タンパク質電気泳動:サイズと電荷でタンパク質を分離
タンパク質電気泳動は、サイズと電荷に基づいてタンパク質を分離するために使用される実験室技術です。この手法は、さまざまなアプリケーションの研究、診断、および臨床設定で広く使用されています。
* タンパク質の識別と定量化: サンプル内の特定のタンパク質の存在と量を決定します。
* タンパク質純度の分析: タンパク質サンプルの均一性の評価。
* タンパク質相互作用の研究: タンパク質が互いにどのように相互作用したり、他の分子と相互作用するかを調査します。
* 病気の診断: 特定の疾患に関連する異常なタンパク質パターンの識別。
タンパク質電気泳動の仕組み:
1。サンプル準備: タンパク質サンプルを緩衝液溶液と混合し、変性(展開)して三次または四次構造を除去し、一次構造(アミノ酸配列)のみを残します。これにより、分離がサイズと充電のみに基づいていることが保証されます。
2。ゲル荷重: 変性したタンパク質混合物は、ゲルマトリックスの上部にあるウェルにロードされます。このマトリックスは、通常、ポリアクリルアミド(PAGE)で作られており、その多様性と特定のサイズの範囲内でタンパク質を分離する能力があります。
3。電気泳動: 電流がゲル全体に適用され、負に帯電したタンパク質が正の電極(アノード)に向かって移動します。移動速度は、タンパク質のサイズと電荷に依存します。
* サイズ: より小さなタンパク質は、ゲルマトリックスを介してより速く移動します。
* チャージ: マイナス電荷が高いタンパク質は、アノードに向かってより速く移動します。
4。タンパク質分離: タンパク質がゲルを介して移動すると、サイズと電荷に基づいて分離されます。より小さく、より負に帯電したタンパク質は、ゲルのさらに下に移動します。
5。
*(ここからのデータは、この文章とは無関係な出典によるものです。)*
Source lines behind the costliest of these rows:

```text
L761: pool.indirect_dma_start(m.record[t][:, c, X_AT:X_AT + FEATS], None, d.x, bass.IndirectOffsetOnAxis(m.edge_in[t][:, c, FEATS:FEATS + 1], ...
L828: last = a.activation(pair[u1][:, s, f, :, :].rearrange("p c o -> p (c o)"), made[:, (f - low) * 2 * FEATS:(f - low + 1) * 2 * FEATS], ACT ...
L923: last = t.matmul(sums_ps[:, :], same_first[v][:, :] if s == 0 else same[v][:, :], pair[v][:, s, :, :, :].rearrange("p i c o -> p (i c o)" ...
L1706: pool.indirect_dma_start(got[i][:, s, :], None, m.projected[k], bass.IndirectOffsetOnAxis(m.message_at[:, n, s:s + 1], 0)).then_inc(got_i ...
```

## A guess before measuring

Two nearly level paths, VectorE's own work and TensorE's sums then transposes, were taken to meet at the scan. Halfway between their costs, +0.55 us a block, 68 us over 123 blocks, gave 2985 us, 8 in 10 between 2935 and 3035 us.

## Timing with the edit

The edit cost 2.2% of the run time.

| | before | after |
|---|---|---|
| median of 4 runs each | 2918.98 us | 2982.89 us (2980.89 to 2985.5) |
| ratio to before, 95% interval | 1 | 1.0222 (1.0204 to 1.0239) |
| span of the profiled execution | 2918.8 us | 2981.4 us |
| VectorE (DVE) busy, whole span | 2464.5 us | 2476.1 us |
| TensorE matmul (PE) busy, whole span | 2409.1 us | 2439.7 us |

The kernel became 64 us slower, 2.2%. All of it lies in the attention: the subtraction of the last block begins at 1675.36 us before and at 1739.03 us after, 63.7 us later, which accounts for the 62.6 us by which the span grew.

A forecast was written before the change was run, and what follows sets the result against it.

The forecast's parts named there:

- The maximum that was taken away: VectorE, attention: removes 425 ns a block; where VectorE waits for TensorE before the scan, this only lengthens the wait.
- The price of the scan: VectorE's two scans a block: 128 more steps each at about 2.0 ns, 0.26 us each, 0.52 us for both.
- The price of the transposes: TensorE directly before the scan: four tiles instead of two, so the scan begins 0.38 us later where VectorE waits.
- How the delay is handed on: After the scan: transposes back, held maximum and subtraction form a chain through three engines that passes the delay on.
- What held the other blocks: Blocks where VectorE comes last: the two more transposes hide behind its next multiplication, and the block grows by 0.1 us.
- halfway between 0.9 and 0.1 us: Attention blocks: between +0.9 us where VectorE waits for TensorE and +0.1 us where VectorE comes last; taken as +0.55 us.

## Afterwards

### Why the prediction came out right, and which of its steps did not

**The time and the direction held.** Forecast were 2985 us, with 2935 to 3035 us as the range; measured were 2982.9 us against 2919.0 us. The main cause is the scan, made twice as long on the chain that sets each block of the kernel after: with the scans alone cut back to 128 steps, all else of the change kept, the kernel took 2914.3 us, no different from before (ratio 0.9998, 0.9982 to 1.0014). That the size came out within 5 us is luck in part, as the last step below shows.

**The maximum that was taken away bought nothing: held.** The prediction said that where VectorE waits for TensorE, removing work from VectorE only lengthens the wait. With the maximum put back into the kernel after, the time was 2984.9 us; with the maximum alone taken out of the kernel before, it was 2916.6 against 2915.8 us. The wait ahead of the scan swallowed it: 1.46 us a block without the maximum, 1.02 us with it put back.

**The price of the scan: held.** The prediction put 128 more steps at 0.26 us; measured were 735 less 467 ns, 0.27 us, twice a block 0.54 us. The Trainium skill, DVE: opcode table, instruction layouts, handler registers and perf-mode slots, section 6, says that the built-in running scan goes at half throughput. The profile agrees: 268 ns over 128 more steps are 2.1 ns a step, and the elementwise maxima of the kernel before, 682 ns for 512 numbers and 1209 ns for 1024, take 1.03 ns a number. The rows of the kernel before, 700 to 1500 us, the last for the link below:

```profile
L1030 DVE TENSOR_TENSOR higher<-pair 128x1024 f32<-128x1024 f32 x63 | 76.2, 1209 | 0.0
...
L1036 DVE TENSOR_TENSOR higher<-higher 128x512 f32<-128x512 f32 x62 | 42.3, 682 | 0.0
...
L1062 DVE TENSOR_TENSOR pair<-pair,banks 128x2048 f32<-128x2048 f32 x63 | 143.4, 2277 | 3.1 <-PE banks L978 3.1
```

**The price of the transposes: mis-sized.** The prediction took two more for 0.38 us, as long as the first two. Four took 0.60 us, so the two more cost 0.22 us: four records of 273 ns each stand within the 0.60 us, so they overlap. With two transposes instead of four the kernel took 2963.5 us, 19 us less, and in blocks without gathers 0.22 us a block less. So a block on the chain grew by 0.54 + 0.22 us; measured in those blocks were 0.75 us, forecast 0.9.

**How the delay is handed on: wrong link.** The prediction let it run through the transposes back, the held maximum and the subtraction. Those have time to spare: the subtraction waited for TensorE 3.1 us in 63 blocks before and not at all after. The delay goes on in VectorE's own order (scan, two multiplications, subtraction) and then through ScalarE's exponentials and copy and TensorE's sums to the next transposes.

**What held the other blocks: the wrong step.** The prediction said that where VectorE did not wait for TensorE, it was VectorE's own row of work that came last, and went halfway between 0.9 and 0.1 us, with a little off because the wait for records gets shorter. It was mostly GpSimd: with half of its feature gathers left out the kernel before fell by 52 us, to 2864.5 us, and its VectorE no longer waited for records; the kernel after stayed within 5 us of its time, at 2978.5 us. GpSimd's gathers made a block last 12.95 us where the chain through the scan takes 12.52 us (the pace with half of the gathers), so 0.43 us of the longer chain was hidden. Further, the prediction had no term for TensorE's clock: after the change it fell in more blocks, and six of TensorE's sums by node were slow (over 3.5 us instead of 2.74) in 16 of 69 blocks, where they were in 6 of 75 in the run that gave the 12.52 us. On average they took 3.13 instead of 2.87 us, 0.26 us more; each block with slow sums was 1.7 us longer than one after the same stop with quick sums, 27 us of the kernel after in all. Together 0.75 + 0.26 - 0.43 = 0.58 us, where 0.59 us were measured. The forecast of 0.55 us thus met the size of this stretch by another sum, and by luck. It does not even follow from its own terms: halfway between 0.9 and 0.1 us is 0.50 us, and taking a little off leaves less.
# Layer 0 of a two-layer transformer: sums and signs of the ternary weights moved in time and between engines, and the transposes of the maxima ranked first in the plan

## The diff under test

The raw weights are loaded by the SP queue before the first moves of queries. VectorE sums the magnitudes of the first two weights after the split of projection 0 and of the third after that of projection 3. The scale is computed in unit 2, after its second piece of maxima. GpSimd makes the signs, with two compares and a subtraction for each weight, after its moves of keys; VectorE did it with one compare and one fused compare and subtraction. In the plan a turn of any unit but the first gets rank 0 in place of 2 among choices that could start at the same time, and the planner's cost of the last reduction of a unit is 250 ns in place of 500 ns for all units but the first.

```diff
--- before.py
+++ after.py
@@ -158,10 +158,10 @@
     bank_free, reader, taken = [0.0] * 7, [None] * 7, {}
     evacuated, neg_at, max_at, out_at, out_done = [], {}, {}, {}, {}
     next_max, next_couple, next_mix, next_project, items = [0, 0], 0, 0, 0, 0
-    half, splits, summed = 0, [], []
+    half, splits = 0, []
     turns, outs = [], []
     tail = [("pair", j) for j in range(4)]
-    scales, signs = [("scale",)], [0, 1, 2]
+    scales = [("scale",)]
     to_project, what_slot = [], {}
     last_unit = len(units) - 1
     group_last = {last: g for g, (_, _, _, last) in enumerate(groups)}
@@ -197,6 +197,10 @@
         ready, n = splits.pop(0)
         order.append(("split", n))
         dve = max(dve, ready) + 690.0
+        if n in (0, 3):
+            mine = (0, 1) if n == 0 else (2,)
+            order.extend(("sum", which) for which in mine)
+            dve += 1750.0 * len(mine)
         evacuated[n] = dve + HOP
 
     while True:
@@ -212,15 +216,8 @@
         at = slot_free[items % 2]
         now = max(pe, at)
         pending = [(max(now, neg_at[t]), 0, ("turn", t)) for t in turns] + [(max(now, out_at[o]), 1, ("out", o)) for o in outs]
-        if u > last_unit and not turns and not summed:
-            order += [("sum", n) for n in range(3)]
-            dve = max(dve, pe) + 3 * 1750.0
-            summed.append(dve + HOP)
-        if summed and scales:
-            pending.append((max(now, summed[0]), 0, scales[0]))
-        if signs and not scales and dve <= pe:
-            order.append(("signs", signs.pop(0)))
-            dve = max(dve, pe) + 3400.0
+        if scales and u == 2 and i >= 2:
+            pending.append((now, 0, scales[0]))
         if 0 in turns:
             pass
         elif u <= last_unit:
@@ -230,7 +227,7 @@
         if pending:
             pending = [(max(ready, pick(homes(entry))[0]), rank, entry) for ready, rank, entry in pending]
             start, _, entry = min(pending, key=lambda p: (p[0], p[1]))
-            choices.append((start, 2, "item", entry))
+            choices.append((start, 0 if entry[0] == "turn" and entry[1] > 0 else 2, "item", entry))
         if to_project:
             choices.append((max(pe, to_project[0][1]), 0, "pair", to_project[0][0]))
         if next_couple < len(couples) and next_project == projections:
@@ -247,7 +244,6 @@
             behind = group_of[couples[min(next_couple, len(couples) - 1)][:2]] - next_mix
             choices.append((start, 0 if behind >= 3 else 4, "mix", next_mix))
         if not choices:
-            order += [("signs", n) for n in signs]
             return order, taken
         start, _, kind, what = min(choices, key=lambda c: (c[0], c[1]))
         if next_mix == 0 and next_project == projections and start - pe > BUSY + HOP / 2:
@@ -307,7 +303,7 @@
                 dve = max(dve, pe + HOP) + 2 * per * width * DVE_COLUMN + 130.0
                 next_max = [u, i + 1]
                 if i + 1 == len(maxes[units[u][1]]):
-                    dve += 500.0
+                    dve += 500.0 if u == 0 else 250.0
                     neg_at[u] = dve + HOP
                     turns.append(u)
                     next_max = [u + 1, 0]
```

視覚化: 電気泳動後、分離されたタンパク質は、次のようなさまざまな方法を使用して視覚化されます。
* クーマシーブルー染色: タンパク質に結合する一般的な染料で、それらを見えるようにします。
* 銀染色: 少量のタンパク質を検出するより敏感な方法。
* Immunoblotting(ウエスタンブロッティング): 抗体を使用してゲル内の特定のタンパク質を検出する技術。
タンパク質電気泳動の種類:
* SDS-PAGE(ドデシル硫酸ナトリウム - ポリアクリルアミドゲル電気泳動): この方法は、主にサイズに基づいてタンパク質を分離するために使用されます。 SDSはタンパク質に結合する洗剤であり、均一な負電荷を与えます。
* ネイティブページ: この方法は、ネイティブの電荷と形状に基づいてタンパク質を分離します。この手法では、タンパク質は変性していません。
* Isoelectric Focusing(IEF): この方法は、タンパク質がゼロの正味電荷を持っているpHである等電点(PI)に基づいてタンパク質を分離します。
タンパク質電気泳動の応用:
* 研究: タンパク質構造、機能、および相互作用の研究。
* 診断: 癌、感染症、遺伝的障害などの疾患の診断。
* 臨床化学: 血液、尿、およびその他の体液中のタンパク質レベルの測定。
* Pharmaceuticals: 新薬の開発とテスト。
結論:
タンパク質電気泳動は、研究者と臨床医がそのサイズと電荷に基づいてタンパク質を分離して分析できるようにする多用途で強力な技術です。さまざまな科学的および医療分野で重要な役割を果たし、タンパク質構造、機能、および疾患プロセスに関する貴重な洞察を提供します。